- Origin: Pilsen, Chicago, Illinois, U.S.
- Genres: Hardcore punk
- Years active: 1991–1998, 2006, 2008–2009, 2012–present
- Labels: Lengua Armada Discos; Ebullition Records;
- Past members: Martin Sorrondeguy José Casas Juan Jimenez Ebro Virumbrales Oscar Chávez Joel Martinez Bryan Lenin Mando

= Los Crudos =

American hardcore punk band

Los Crudos is an American hardcore punk band from Chicago, Illinois, active from 1991 to 1998 and from 2006 onward. With all Latino members, the band paved the way for later Spanish-speaking punk bands in the United States and helped to increase the presence of Latinos in the country's predominantly white punk subculture. They have been described as "one of '90s punk's truly great bands" and "one of the greatest hardcore bands...ever." Additionally, Alan O'Connor has described them as "very popular in both the 'crusty' and emo/straight edge scenes in North America."

== History ==
The band formed in the early 1990s by singer Martin Sorrondeguy and guitarist José Casas, both of whom remained the group's consistent members through changing rhythm sections. Their lyrics were almost always sung in Spanish, with the song "We're That Spic Band" (written in response to an audience member calling them a "spic band") being the sole exception. Los Crudos' lyrics were explicitly political, addressing issues such as class, police brutality, homophobia, and California ballot propositions directed against immigrants. At concerts, Sorrondeguy would often speak at length between songs about their meanings, partly as a way of getting around the language barrier, though audiences were not always happy about this. Their music was loud, fast, and energetic with songs built around three chords or fewer. "We're That Spic Band" and "Asesinos" (a song about "the disappearances of radical youth during military dictatorships in Latin America") have both been described as their most well-known songs.
The band's first live shows were in Pilsen, the Latino neighborhood in Chicago where the band members lived, as well as where many of their lyrics were first sung. Sorrondeguy has said that, "One of the main reasons for singing in Spanish was to communicate directly with kids in our neighborhood." In Pilsen, the band also worked closely with community agencies such as Project Vida, an AIDS prevention organization, and Project Hablo, a domestic violence support group.
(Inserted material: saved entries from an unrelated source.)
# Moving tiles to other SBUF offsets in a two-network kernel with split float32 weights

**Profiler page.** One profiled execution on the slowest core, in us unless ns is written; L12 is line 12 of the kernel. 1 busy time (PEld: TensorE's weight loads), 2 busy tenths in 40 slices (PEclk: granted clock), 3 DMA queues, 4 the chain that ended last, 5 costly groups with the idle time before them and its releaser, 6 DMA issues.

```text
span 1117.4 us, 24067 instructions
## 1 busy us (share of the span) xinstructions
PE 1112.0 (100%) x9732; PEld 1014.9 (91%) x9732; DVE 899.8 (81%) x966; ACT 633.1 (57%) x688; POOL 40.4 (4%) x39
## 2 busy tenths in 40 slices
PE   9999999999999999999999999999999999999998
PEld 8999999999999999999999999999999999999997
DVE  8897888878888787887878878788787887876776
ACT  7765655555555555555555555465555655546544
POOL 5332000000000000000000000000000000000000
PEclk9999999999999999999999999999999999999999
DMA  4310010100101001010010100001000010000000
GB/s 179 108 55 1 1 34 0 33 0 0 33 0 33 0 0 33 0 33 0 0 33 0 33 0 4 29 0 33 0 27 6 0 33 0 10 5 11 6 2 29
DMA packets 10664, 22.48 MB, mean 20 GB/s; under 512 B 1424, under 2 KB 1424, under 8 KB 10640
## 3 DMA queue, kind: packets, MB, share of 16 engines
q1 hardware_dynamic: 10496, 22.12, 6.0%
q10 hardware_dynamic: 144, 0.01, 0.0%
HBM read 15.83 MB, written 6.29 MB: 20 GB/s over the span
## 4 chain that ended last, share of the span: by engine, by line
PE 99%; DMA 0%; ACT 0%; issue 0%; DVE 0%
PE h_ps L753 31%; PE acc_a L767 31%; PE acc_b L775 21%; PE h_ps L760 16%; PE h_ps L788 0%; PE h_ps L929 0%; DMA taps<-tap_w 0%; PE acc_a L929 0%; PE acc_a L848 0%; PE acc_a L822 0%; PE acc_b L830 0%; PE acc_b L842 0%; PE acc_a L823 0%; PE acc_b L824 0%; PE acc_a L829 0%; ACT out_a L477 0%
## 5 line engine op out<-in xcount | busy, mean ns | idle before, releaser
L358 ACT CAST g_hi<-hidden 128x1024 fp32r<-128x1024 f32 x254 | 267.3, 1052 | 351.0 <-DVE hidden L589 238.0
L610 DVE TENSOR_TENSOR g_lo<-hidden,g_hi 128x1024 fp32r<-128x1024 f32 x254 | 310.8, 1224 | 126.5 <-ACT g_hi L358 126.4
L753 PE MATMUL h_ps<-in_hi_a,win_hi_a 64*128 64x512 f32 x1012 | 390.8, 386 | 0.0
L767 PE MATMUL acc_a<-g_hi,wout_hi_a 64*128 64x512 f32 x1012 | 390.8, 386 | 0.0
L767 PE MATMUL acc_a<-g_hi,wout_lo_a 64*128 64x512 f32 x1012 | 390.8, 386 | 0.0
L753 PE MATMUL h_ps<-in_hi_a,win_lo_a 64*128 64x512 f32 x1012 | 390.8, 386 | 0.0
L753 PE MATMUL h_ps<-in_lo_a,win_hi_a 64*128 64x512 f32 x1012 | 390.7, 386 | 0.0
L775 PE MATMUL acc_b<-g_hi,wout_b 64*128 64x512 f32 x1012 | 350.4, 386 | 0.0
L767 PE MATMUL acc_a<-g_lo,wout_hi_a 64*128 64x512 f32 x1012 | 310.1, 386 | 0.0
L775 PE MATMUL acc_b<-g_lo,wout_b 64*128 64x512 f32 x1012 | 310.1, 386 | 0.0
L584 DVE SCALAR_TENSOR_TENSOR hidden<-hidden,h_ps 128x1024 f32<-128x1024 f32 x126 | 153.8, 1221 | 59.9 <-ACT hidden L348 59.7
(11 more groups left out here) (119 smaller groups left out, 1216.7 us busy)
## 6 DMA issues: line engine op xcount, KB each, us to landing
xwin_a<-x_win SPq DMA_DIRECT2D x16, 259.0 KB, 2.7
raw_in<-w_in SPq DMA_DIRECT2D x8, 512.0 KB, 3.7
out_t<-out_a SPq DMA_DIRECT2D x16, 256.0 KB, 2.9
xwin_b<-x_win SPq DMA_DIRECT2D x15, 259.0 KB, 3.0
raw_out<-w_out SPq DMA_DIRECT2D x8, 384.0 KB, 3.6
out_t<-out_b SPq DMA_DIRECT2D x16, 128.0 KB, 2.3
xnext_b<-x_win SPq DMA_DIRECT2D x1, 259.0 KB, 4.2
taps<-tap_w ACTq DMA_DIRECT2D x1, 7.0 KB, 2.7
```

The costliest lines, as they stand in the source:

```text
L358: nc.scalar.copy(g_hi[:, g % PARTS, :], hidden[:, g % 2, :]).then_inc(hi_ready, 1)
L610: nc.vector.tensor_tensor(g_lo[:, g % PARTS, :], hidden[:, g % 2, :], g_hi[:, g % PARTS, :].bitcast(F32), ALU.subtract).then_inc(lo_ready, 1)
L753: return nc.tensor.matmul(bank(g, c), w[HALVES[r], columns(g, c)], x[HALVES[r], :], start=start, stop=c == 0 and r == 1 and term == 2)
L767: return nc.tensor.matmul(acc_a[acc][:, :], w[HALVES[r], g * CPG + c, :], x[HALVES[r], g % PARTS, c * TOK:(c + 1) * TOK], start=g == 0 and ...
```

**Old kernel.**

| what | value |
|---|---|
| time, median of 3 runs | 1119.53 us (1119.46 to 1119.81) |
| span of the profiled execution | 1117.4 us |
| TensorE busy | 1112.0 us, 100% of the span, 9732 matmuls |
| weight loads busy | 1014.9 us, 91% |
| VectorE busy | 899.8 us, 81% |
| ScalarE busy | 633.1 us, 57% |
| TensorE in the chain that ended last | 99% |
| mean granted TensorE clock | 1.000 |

Los Crudos incorporated DIY ethics into every aspect of the band's existence, including promoting and booking shows, recording music, touring, and silk-screening t-shirts. They toured Mexico, South America, Europe, and Japan, as well as touring the US many times. The band's recordings were released on independent record labels such as Ebullition Records, and Sorrondeguy's label Lengua Armada Discos. The group's final rhythm section included bassist Juan Jimenez and drummer Ebro Virumbrales (who was also a member of Charles Bronson and MK-Ultra).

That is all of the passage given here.